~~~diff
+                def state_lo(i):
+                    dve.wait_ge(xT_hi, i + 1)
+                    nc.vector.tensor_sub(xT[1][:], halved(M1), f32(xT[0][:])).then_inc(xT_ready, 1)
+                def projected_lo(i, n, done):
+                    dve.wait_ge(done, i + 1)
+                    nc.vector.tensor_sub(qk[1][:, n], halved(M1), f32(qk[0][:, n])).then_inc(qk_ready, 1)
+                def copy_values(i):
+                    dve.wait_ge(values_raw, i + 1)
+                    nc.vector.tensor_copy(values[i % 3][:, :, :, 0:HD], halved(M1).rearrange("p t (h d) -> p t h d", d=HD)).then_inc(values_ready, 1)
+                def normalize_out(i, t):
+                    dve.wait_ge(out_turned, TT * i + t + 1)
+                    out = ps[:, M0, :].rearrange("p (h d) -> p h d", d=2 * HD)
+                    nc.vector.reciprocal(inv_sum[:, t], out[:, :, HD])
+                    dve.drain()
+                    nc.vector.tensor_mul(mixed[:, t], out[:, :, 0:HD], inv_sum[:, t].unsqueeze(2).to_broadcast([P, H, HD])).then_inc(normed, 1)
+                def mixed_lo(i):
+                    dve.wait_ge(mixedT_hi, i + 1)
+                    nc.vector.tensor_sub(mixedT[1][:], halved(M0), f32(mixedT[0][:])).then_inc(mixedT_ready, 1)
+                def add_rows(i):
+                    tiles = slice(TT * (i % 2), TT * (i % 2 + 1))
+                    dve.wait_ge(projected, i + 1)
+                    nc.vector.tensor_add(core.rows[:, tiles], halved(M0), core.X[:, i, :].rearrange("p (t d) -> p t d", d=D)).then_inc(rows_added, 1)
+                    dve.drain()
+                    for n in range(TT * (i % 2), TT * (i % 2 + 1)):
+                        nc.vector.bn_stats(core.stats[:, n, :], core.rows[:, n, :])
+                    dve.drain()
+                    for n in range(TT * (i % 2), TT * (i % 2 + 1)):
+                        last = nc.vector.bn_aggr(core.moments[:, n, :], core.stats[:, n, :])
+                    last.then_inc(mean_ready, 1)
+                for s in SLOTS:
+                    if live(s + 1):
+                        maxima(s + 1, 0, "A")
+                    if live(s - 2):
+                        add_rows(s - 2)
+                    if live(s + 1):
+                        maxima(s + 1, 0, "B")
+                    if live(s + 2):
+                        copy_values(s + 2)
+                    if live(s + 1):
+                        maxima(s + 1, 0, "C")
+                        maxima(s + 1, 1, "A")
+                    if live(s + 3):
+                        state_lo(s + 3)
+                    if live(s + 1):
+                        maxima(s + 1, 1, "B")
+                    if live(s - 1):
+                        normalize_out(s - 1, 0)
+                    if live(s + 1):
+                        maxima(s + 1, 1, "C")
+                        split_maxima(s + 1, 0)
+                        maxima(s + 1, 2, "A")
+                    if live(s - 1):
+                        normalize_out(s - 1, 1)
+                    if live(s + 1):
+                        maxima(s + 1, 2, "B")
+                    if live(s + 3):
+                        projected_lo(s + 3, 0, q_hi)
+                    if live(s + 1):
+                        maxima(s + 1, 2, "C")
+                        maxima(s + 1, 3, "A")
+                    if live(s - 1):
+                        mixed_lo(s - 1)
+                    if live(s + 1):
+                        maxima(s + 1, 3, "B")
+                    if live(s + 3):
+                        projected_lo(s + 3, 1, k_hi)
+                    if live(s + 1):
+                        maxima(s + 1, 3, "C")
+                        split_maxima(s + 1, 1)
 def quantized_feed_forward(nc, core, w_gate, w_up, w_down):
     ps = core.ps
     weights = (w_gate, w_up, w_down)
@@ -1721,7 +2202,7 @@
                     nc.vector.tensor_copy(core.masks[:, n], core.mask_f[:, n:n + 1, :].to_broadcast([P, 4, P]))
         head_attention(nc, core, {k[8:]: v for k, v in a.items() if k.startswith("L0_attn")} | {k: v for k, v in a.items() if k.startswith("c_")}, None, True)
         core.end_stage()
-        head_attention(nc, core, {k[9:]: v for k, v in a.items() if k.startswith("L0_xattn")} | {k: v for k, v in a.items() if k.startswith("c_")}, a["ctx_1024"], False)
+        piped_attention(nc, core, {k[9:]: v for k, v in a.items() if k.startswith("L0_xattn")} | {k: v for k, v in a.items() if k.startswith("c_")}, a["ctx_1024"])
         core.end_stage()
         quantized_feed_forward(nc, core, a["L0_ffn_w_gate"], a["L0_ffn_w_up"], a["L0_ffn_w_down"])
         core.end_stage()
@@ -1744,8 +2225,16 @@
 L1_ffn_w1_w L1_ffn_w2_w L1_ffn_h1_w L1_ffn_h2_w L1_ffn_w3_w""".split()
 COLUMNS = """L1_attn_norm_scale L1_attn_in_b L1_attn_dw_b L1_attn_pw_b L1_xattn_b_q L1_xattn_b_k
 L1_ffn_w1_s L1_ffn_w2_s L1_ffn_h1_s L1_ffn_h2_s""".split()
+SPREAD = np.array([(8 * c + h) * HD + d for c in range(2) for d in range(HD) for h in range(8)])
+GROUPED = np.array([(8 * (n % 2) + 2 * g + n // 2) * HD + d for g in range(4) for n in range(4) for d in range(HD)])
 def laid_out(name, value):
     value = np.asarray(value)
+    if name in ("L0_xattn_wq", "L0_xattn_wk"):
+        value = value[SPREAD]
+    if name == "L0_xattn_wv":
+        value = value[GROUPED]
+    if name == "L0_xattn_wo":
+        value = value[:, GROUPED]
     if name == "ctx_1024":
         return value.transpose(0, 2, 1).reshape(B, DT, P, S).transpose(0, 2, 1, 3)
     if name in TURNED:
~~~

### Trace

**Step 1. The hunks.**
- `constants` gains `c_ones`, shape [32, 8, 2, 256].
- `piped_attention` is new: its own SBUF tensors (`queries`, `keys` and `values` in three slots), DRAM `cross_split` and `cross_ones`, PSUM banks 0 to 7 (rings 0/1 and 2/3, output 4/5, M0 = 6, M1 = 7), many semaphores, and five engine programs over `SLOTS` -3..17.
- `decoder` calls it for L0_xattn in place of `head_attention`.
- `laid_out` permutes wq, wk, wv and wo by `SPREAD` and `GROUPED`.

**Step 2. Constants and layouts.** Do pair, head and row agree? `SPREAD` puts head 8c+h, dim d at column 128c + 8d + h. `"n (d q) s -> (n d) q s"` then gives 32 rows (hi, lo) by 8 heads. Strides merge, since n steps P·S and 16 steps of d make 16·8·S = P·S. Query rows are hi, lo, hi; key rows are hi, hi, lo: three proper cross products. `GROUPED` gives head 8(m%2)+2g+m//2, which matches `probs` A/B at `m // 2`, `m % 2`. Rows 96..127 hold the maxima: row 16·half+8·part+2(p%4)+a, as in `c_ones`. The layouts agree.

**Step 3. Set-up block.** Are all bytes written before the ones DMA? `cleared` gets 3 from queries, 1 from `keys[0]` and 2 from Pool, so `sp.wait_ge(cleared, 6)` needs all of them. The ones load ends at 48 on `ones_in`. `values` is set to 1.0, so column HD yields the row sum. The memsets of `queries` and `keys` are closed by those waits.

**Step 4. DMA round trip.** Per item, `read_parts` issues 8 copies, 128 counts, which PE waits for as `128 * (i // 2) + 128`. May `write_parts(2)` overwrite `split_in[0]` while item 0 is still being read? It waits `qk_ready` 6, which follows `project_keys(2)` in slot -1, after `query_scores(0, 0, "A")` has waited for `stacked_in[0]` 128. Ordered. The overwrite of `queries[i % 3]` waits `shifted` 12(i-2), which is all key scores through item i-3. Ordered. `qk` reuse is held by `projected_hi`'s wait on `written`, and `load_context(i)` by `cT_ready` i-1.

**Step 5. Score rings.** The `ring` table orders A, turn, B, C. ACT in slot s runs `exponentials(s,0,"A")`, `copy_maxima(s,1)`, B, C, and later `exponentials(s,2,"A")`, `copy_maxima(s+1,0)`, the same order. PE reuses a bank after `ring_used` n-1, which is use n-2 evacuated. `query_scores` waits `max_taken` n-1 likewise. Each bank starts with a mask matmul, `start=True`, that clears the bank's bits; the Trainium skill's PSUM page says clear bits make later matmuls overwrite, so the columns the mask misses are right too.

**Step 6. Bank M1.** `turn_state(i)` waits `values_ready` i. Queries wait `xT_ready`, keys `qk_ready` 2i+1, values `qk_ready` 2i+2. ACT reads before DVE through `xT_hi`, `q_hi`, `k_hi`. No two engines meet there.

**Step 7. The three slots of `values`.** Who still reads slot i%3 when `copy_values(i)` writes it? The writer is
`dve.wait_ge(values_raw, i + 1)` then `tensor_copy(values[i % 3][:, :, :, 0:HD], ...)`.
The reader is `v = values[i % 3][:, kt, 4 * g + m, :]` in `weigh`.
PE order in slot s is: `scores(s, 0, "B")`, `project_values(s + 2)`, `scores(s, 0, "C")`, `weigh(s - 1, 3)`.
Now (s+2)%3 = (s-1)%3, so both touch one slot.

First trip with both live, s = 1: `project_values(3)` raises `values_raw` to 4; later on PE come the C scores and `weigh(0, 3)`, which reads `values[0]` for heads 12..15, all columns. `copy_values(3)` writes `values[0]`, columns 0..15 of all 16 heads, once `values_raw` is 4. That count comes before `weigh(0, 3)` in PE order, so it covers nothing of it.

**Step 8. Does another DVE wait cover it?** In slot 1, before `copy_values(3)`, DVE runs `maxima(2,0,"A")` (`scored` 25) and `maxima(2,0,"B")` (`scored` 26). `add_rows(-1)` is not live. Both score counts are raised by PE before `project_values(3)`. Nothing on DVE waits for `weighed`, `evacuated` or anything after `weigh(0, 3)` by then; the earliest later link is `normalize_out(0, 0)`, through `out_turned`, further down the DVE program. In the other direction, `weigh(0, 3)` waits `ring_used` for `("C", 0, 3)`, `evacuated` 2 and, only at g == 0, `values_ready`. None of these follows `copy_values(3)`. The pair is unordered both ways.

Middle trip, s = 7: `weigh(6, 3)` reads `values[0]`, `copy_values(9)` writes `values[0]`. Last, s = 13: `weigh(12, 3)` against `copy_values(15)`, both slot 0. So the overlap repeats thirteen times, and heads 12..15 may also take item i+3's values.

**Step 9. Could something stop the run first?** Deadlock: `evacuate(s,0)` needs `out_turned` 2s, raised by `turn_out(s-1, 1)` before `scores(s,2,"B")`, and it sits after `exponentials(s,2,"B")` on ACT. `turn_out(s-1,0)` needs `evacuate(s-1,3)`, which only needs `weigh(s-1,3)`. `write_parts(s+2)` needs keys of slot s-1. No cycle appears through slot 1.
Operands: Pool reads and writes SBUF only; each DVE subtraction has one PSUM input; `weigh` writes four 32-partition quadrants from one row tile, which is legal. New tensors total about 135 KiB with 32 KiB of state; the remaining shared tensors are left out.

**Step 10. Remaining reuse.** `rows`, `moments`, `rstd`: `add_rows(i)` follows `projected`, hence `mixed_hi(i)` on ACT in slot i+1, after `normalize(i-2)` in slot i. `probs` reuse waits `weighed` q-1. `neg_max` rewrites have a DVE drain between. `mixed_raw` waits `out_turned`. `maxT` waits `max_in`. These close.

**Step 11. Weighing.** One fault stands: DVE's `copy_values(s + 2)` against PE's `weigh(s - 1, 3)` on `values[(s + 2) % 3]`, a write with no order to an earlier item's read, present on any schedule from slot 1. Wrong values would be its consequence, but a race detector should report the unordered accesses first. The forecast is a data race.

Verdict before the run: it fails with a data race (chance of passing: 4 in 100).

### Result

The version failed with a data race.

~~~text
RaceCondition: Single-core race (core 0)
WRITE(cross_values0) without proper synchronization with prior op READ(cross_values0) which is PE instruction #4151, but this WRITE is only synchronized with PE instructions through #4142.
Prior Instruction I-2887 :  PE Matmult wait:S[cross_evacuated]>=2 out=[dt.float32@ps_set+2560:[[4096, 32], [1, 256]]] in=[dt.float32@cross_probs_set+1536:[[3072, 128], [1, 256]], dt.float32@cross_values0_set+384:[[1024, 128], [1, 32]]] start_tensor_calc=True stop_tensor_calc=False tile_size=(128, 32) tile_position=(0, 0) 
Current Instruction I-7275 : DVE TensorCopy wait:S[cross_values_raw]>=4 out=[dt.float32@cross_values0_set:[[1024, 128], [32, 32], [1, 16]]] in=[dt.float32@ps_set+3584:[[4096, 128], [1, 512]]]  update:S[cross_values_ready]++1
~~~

====================

— TRY IT —
Using the material above, filter for lines holding "tensors" and copy each one.

— ANSWER BOX —
- `piped_attention` is new: its own SBUF tensors (`queries`, `keys` and `values` in three slots), DRAM `cross_split` and `cross_ones`, PSUM banks 0 to 7 (rings 0/1 and 2/3, output 4/5, M0 = 6, M1 = 7), many semaphores, and five engine programs over `SLOTS` -3..17.
Operands: Pool reads and writes SBUF only; each DVE subtraction has one PSUM input; `weigh` writes four 32-partition quadrants from one row tile, which is legal. New tensors total about 135 KiB with 32 KiB of state; the remaining shared tensors are left out.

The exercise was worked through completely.